For three years, Sadam Abdusalam watched his newborn grow into a toddler through the screen of a mobile phone.
He was thousands of kilometres away in Australia, and his son Lufti and his wife Nadila were stuck in China's Xinjiang province, unable to leave.
A Uyghur originally from Xinjiang, Mr Abdusalam was separated from his family for three years after the Chinese Communist Party (CCP) seized Nadila's passport in 2017.
He said the CCP began taking "as many" Uyghurs' passports as they could in that year.
'We will take you to the camp'
"First they taking passports - after a few weeks they start putting people to the concentration camps," Mr Abdusalam told SBS News.
"Even they tried to put my wife in concentration camp," he said, adding it was only because she was breastfeeding that didn't happen.
"That's what they told Nadila [that when] your son is one years old, we will take you to the camp."
Mr Abdusalam said the CCP blocked his multiple visa applications he filed from Australia, to return to China to see his family.
"In 2017, we said 'goodbye' to each other," he said.
"We didn't see each other again for three years."
Reporting 'isn't enough'
Mr Abdusalam is a victim of what the United Nations calls "arbitrary family separation" enforced by the CCP.
"The physical trauma is nothing compared to the mental trauma," he said.
He was only able to "free" his wife and child with the help of his lawyer, Amnesty International, Human Rights Watch, and other groups, as outlined in his book Freeing My Family.
Mr Abdusalam says the recent reports and articles discussing the enforced slave labour, rape, and mistreatment of Uyghurs is important, but not enough.

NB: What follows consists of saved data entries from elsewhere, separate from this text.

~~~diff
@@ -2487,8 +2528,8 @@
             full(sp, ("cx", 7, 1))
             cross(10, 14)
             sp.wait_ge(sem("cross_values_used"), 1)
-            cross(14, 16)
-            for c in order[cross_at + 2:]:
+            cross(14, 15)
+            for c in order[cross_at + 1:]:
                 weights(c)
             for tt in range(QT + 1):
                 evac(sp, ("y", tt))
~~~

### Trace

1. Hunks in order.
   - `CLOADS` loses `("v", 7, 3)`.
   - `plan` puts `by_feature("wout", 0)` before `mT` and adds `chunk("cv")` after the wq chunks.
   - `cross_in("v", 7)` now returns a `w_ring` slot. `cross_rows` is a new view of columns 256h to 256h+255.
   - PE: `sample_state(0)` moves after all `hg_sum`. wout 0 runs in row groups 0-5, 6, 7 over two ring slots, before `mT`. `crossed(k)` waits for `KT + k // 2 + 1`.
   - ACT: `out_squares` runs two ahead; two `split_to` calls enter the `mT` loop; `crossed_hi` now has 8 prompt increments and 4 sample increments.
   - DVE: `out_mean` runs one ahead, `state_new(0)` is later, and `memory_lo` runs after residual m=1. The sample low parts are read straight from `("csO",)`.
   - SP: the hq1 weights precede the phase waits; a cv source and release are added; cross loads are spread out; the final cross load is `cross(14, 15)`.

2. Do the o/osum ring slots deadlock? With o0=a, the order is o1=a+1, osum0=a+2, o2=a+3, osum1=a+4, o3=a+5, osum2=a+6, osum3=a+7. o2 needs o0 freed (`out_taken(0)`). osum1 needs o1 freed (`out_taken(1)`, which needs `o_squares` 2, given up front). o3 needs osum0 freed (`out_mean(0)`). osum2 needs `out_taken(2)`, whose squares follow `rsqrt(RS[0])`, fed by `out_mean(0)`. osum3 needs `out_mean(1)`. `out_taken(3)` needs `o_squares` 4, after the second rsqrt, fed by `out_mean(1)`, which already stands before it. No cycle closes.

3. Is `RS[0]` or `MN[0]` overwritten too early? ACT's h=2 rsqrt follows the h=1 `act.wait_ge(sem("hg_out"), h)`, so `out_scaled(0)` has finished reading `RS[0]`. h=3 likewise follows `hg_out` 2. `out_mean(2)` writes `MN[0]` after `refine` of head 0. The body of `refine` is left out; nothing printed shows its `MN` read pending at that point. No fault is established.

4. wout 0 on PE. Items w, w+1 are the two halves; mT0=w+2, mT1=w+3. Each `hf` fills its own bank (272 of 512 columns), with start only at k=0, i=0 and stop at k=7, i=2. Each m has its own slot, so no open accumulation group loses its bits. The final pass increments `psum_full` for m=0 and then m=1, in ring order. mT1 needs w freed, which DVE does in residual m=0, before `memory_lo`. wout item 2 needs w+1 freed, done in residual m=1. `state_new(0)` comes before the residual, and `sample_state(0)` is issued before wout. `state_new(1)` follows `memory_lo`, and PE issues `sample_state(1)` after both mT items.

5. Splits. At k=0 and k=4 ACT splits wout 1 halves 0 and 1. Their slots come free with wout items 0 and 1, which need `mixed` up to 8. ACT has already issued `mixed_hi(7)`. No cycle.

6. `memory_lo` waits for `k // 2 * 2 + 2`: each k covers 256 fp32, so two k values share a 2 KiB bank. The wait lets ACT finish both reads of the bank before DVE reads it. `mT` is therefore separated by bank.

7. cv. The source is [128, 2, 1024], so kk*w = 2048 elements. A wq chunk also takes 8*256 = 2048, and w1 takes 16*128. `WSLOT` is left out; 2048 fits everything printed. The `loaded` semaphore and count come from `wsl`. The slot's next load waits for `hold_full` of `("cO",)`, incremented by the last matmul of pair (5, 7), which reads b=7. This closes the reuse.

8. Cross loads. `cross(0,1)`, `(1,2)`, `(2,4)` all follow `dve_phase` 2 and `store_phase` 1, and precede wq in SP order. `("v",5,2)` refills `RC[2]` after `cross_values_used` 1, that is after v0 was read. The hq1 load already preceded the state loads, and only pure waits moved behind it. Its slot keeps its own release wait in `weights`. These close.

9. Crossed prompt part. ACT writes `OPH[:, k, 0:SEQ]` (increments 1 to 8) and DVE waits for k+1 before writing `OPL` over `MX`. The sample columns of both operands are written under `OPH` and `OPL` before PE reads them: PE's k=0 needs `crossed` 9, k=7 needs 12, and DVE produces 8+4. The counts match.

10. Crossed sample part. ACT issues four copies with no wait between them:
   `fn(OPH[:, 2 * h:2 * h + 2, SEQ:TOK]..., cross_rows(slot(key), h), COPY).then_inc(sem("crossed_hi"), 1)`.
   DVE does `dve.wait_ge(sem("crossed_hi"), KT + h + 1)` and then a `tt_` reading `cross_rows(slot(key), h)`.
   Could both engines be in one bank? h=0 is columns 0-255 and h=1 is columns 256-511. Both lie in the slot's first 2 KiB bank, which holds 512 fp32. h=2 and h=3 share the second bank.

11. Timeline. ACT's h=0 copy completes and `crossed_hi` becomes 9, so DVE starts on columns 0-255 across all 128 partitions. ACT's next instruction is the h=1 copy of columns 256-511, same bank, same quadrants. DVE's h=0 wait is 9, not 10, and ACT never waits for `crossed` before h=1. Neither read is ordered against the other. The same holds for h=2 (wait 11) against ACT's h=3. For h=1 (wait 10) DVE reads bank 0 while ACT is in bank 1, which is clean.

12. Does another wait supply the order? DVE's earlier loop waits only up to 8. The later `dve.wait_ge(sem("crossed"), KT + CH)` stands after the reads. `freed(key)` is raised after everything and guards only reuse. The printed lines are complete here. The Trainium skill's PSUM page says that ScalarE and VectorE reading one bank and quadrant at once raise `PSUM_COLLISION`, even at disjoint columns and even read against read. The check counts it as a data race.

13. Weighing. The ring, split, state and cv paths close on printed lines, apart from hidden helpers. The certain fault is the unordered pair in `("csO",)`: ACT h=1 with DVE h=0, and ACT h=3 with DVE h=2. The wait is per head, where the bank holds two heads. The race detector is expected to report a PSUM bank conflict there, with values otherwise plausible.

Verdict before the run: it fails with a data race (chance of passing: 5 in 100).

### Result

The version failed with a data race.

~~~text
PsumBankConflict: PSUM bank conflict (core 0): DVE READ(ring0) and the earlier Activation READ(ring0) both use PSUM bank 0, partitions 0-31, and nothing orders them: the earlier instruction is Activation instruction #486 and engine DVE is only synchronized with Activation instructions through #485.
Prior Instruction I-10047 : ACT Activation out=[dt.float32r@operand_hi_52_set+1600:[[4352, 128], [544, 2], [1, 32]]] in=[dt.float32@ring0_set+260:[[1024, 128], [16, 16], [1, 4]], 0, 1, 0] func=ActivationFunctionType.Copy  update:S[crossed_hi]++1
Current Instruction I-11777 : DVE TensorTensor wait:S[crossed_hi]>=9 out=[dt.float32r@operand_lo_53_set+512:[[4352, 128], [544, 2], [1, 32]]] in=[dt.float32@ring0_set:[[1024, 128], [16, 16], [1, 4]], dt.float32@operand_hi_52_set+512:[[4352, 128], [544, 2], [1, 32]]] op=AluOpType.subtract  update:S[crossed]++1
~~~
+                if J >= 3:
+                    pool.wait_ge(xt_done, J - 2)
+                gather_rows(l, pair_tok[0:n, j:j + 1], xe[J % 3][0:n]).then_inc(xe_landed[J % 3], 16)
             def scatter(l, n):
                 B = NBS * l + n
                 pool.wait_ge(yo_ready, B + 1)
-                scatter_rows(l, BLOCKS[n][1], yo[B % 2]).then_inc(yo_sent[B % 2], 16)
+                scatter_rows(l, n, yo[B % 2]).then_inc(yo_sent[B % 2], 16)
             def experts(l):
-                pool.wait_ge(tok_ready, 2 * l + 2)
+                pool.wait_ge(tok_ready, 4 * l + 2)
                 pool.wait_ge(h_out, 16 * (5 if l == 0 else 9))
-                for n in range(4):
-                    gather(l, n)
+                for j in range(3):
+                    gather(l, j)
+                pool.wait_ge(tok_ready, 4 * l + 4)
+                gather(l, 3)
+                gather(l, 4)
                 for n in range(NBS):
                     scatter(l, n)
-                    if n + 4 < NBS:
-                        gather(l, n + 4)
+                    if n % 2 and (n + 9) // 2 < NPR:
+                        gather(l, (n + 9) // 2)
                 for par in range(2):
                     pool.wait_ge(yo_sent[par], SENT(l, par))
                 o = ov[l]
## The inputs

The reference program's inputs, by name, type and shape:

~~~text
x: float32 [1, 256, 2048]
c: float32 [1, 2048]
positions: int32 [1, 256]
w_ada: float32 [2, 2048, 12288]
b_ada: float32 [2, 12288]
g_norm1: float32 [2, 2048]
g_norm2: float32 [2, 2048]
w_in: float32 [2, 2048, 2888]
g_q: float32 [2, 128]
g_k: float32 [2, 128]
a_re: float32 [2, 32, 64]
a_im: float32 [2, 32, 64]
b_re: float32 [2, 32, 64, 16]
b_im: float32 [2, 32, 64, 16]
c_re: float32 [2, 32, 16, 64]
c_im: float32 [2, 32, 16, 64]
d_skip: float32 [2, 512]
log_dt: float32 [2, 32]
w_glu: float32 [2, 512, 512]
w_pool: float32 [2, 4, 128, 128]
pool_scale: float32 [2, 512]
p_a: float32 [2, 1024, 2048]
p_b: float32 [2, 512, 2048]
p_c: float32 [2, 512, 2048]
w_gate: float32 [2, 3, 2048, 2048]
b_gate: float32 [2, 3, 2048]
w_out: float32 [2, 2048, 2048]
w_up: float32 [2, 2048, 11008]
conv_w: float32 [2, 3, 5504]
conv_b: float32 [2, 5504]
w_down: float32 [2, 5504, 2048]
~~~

Mr Abdusalam says he hasn't read the UN High Commissioner for Human Rights' long-awaited Xinjiang report, released last week, which alleges the CCP may be responsible for crimes against humanity.
He says that's because he doesn't need to: he's already experienced the content discussed first-hand, and reading about them causes trauma to resurface.
"I feel like people are arguing over something we already know the answer to," he said.
That answer, he says, is to start banning products with links to forced labour in Xinjiang.
Calls for banning products made by forced labour
"Feeling sorry for Uyghurs [by reporting about it], is not good enough," he said.
Mr Abdusalam says he met Foreign Affairs Minister Penny Wong before the 2022 federal election, and says she told him she was sympathetic to his story.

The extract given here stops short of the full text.